Once you reach the line containing "of the runs." in the data below, restate each line word for word up to and including the one containing "### What carries over to other kernels?".

* _Records provided_:
--- START ---
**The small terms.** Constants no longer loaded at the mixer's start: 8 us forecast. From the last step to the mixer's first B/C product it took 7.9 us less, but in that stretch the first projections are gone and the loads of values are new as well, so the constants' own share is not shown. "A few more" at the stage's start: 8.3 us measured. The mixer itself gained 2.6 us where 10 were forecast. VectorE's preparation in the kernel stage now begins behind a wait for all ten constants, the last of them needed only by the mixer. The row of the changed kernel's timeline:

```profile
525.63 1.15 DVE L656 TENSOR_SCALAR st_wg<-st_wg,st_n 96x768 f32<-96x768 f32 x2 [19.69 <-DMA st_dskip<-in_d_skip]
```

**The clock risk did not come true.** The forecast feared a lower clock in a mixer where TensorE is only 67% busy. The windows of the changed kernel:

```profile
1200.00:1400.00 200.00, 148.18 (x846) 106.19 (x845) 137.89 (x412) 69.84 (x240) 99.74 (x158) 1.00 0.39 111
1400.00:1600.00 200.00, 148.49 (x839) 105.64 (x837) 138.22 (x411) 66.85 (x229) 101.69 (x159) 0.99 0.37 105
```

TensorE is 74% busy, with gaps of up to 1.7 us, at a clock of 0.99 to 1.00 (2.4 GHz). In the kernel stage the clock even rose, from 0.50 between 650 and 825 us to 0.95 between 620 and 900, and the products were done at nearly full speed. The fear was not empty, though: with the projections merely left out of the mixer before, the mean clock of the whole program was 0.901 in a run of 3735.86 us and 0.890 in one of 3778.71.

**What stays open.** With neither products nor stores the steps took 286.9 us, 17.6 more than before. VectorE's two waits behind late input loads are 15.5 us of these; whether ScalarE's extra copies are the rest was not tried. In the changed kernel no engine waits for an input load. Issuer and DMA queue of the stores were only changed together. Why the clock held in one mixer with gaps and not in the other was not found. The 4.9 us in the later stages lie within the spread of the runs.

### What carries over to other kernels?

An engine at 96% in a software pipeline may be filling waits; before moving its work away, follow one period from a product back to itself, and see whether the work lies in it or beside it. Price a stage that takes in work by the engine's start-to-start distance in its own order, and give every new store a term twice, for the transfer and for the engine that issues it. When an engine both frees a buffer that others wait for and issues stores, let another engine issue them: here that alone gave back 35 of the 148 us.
--- END ---
* _Your response_:
**What stays open.** With neither products nor stores the steps took 286.9 us, 17.6 more than before. VectorE's two waits behind late input loads are 15.5 us of these; whether ScalarE's extra copies are the rest was not tried. In the changed kernel no engine waits for an input load. Issuer and DMA queue of the stores were only changed together. Why the clock held in one mixer with gaps and not in the other was not found. The 4.9 us in the later stages lie within the spread of the runs.

### What carries over to other kernels?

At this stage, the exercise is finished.